68 дней - стр. 15
– Пойдём вечером, погуляем. Я зайду за тобой в семь.
– Макс, прости, но у меня проблема, рука заболела. Наверное, надо бы в поликлинику сходить.
– Какие проблемы? Сходим вместе.
Районная поликлиника находилась в самом центре, на улице Ленина, на первом этаже большого и старого серого здания. Узкие коридоры, лесенки, множество поворотов, как в лабиринте. Разделись в гардеробе, добрались до кабинета хирурга, заняли очередь. На стульях перед дверью кабинета сидели люди в гипсе, с костылями, с повязками на головах. На Лину смотрели искоса и с недоумением: она-то что забыла в этом кабинете? Пока ждали, Макс рассказывал что-то, но Лина слушала в полуха, сосредоточившись на том, что ждало её за массивной белой дверью. Воображение рисовало картины, одна страшней другой. Умная Лина успокаивала: "Подумаешь, палец! Фигня. Главное, чтобы доктор не углядел, сколько мусора в твоей дурной башке накопилось. А то пропишет тебе ампутацию, как пить дать. Интересно, гильотины в районных поликлиниках используются?.."

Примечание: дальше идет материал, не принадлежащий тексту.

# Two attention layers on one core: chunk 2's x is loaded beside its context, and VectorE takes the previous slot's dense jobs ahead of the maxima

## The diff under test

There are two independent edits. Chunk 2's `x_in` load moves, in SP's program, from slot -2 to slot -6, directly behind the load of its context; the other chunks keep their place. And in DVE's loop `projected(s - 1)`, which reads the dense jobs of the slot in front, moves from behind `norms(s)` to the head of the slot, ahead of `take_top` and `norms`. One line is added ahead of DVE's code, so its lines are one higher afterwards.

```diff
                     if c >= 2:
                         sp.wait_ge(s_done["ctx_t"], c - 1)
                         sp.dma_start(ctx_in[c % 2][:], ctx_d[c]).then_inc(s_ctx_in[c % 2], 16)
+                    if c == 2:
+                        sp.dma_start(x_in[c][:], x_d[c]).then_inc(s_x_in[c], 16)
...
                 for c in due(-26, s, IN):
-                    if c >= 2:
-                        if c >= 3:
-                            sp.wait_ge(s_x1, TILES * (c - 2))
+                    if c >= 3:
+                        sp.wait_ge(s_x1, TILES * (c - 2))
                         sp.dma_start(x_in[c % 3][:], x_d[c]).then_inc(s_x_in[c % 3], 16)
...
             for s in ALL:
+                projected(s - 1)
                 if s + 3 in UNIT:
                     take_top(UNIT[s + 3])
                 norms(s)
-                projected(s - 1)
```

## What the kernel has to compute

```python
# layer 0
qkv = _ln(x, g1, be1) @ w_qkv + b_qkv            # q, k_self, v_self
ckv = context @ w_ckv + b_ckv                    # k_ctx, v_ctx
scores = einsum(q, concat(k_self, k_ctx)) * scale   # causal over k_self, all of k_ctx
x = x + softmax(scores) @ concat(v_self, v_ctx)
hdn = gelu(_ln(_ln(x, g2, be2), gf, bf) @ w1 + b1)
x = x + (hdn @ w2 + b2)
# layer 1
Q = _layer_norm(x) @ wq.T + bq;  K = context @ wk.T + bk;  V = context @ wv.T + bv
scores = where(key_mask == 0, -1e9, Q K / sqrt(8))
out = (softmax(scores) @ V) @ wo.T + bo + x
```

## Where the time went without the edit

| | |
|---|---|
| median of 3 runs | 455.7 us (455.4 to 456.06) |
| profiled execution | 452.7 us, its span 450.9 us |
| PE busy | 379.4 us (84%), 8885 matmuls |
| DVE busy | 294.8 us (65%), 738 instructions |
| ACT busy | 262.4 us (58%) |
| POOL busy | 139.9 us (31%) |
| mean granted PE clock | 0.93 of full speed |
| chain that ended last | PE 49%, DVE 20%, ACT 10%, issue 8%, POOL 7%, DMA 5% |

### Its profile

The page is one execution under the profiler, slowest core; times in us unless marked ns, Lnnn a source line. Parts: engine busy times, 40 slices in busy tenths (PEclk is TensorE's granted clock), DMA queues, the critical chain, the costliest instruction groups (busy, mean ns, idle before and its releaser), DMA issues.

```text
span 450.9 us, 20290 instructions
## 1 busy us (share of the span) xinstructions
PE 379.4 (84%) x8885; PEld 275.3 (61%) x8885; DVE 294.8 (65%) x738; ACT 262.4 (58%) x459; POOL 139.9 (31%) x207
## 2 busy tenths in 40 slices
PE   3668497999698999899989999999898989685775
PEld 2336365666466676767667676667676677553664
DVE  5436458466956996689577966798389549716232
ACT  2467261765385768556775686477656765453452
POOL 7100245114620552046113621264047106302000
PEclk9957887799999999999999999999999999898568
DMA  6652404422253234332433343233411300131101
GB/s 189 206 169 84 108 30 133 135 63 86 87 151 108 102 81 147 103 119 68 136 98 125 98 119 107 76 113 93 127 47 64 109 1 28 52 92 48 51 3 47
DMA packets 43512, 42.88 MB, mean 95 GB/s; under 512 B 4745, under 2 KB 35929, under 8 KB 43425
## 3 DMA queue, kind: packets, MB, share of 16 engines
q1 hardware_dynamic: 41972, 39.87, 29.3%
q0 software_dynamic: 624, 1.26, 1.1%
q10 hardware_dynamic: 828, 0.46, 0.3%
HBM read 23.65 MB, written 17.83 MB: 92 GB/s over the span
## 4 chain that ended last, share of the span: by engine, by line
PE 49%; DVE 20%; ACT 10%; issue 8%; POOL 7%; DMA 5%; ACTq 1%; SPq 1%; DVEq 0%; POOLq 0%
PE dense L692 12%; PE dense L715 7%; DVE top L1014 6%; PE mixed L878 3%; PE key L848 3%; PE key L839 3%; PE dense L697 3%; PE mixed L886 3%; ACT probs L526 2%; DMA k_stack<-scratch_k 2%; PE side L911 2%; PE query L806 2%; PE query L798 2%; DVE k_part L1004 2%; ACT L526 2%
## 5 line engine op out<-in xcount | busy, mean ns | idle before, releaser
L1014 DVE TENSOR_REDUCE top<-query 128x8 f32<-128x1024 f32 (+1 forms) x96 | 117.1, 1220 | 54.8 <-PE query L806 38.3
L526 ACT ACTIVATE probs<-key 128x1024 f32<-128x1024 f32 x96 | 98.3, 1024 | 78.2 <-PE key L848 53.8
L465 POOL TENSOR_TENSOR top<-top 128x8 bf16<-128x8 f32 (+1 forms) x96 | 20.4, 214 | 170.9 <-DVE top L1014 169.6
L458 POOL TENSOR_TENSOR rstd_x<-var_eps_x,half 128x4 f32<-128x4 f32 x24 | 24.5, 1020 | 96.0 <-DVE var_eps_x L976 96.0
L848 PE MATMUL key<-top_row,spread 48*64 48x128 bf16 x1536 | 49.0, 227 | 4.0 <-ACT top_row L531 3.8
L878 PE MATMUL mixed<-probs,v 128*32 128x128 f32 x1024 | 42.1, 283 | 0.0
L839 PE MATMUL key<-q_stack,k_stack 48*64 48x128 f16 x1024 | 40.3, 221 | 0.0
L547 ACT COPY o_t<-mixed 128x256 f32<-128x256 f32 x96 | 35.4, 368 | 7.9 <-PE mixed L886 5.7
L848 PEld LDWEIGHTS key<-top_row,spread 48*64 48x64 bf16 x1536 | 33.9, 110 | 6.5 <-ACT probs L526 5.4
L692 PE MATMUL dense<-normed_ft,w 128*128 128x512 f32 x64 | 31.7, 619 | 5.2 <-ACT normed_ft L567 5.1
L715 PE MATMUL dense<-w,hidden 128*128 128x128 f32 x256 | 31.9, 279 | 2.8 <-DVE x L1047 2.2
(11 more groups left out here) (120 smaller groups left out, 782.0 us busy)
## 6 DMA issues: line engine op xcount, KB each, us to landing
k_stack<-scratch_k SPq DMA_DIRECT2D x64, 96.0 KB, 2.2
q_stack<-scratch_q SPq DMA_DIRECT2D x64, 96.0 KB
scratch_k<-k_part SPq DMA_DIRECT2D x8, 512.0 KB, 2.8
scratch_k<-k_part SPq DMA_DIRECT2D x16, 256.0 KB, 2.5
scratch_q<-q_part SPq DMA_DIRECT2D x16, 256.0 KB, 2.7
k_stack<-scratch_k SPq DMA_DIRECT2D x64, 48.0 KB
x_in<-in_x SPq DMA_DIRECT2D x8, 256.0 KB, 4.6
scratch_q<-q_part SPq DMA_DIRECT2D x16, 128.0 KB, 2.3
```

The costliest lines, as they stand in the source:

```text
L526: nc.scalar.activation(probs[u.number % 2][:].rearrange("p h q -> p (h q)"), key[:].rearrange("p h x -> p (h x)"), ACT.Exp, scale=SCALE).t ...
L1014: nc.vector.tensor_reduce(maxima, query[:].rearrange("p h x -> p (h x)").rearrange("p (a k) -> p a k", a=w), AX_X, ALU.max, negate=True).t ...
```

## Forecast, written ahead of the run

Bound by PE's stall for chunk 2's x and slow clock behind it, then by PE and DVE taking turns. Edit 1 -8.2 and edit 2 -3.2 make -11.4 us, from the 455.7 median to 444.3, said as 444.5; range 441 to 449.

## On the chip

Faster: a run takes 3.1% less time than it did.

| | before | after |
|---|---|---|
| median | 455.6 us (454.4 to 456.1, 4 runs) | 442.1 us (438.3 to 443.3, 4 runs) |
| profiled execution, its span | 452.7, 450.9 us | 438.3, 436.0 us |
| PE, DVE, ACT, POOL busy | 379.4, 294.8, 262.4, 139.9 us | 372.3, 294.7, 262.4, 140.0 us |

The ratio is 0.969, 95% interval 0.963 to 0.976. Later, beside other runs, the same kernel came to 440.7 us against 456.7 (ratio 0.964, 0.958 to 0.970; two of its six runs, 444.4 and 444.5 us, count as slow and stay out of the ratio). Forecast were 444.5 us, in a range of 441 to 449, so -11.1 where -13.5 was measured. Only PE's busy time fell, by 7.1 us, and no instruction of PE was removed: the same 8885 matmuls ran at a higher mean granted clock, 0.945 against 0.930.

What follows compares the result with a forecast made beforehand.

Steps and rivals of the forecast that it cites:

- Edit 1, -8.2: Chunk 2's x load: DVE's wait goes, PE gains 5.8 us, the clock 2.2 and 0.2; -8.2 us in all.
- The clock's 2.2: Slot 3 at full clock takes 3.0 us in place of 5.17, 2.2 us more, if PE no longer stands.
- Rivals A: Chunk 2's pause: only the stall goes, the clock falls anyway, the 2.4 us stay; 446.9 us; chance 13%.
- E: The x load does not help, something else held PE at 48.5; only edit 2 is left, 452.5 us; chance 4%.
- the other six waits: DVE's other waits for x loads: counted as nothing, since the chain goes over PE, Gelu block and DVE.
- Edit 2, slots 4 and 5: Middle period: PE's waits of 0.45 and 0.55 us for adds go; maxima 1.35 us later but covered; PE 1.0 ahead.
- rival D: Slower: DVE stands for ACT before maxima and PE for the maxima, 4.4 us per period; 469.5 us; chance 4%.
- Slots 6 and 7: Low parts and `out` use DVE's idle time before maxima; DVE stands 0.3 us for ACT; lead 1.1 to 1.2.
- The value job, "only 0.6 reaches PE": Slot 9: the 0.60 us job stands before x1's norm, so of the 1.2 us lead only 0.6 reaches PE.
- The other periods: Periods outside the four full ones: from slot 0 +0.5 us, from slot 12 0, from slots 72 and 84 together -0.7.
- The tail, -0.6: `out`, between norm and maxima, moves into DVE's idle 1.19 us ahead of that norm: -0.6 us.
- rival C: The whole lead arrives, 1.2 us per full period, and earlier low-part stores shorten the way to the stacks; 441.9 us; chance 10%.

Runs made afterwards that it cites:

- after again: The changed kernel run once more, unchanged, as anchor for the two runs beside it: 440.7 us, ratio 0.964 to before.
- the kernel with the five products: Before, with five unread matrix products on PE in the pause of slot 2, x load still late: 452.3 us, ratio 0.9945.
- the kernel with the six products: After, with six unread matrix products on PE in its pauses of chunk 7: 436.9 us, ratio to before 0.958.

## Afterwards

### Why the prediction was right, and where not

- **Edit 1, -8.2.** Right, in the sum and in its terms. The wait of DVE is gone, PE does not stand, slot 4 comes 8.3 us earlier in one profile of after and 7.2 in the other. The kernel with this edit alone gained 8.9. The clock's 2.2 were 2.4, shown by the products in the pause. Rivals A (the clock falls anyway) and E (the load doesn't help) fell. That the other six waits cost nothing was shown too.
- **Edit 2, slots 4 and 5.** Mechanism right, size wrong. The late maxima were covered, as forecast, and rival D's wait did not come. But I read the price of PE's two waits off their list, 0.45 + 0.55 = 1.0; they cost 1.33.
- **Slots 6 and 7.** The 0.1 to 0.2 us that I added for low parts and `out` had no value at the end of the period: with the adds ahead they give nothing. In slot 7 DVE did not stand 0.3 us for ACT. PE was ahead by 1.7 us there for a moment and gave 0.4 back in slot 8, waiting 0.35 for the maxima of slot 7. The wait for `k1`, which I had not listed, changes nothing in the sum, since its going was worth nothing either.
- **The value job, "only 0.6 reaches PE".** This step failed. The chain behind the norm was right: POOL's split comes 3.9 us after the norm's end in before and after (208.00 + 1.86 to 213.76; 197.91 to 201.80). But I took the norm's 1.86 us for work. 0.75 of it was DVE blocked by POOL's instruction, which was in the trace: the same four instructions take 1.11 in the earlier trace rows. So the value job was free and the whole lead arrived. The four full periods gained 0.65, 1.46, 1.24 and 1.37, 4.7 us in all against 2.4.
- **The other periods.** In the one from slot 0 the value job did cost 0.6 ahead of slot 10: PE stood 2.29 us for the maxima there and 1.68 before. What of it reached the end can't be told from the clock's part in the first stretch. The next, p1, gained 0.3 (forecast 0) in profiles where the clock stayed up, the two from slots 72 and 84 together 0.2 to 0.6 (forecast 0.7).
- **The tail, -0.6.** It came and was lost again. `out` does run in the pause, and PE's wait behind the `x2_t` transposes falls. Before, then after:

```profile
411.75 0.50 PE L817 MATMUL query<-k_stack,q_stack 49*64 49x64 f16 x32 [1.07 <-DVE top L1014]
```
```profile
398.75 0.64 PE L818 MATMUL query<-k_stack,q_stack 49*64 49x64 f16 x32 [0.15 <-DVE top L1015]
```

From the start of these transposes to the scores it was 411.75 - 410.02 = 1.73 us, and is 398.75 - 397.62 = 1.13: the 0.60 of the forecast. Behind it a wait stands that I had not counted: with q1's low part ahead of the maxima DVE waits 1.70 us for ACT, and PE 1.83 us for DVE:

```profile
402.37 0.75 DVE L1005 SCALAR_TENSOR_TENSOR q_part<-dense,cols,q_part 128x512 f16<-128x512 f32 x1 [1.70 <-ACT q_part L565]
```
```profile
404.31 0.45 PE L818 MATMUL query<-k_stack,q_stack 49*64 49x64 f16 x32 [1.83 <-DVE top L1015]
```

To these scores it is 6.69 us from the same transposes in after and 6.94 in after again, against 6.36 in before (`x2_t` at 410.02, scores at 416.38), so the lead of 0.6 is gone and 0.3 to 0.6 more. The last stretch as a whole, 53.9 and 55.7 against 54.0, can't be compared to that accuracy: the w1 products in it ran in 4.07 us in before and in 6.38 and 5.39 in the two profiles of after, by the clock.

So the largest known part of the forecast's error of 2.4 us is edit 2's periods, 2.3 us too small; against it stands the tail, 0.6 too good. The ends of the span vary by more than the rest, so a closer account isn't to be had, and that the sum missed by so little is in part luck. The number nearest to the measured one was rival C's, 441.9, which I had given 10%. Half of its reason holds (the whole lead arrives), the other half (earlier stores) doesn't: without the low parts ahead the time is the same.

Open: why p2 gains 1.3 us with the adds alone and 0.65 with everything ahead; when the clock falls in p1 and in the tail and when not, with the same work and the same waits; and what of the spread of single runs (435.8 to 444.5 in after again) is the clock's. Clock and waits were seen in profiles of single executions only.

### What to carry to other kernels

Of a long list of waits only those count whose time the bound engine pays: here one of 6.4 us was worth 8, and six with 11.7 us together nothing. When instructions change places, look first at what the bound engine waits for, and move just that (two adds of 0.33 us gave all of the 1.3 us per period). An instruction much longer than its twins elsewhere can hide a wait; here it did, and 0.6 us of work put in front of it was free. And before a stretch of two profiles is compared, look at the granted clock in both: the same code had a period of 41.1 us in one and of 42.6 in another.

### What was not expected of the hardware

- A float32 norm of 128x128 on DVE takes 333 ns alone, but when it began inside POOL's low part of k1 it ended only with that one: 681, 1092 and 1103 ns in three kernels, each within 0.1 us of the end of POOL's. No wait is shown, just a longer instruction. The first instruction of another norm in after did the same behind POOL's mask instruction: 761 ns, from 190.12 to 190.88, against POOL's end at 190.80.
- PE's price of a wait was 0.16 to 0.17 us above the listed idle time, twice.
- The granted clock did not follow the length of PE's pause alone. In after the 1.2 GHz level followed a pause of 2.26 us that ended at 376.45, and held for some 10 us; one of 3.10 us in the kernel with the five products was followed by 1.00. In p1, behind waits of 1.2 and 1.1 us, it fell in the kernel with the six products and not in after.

Лина зашла в кабинет. Всё произошло быстро: укол новокаина, разрез скальпелем, резинка в ране, повязка. Вышла из кабинета с рукой на перевязи, как хирургическая пациентка "в законе". Народ с недоумением воззрился на повязку, один из загипсованных со смехом сказал: "Надо же, только что красавица целая была, зашла полечиться – стала раненая". Макс недобро зыркнул на балагура, бережно взял Лину под руку и повёл в гардероб, помог надеть шубку. Всю обратную дорогу он старался отвлечь и развеселить поникшую девушку, с чувством цитировал Гешу из "Бриллиантовой руки": "Лина, береги руку!" Пришлось сократить прогулку, пойти домой: местная анестезия отходила, развороченный палец сильно болел. Всю дорогу, превозмогая нарастающую боль, Лина старалась не смотреть на Макса. Когда не видно его глаз, кажется, что всё хорошо, всё в порядке, она действительно чувствует, как нравится ему, он хочет быть с ней. Милый, чуткий, заботливый. Мой.
Когда Лина, наконец, решается посмотреть на Макса, происходит что-то странное: взгляд её фокусируется на глазах, и всё вокруг расплывается, отодвигается куда-то на задний план, словно глаза его живут сами по себе. Они проникают внутрь, и кажется, что с Лины, как листья с одинокого дерева ветреной осенью, спадают покровы: сначала одежда, а после – и кожа, и плоть тают, оставляя под мягким голубым прицелом одну лишь пульсирующую суть, мятущуюся душу, переполненную обожанием. Столь яркое и сильное чувство обнажённости, беззащитности она не испытывала никогда. Лина плывёт, отдаваясь течению и растворяясь под изучающим взглядом, таким неумолимым и таким притягательным. Ей и неловко, и стыдно, и невыносимо сладко. Наваждение длится секунды, но кажется тягучей вечностью.
Опомнившись, она спрашивает себя: "Неужели мне это не снится? Неужели это происходит со мной?.." Он наклоняется, на мгновение касается губами её губ.
– Ну, ладно, пока!
– Пока! – отвечает Лина и не может заставить себя сделать шаг. Она стоит и смотрит, как Макс своей неповторимой уверенной походкой, упругими шагами удаляется от неё. Больше всего на свете Лина хочет броситься за ним, обхватить, прижаться к его спине и замереть. А потом… Он развернётся, схватит её за плечи и нетерпеливым поцелуем вопьётся в губы, его язык ворвётся в рот и… У Лины затряслись колени. "Ты ещё поползи за ним, жалкая курица! Где твоя гордость? Где достоинство? А ну, марш домой!" – Умная Лина иногда появлялась очень кстати. Девушка решительно развернулась и шагнула в подъезд.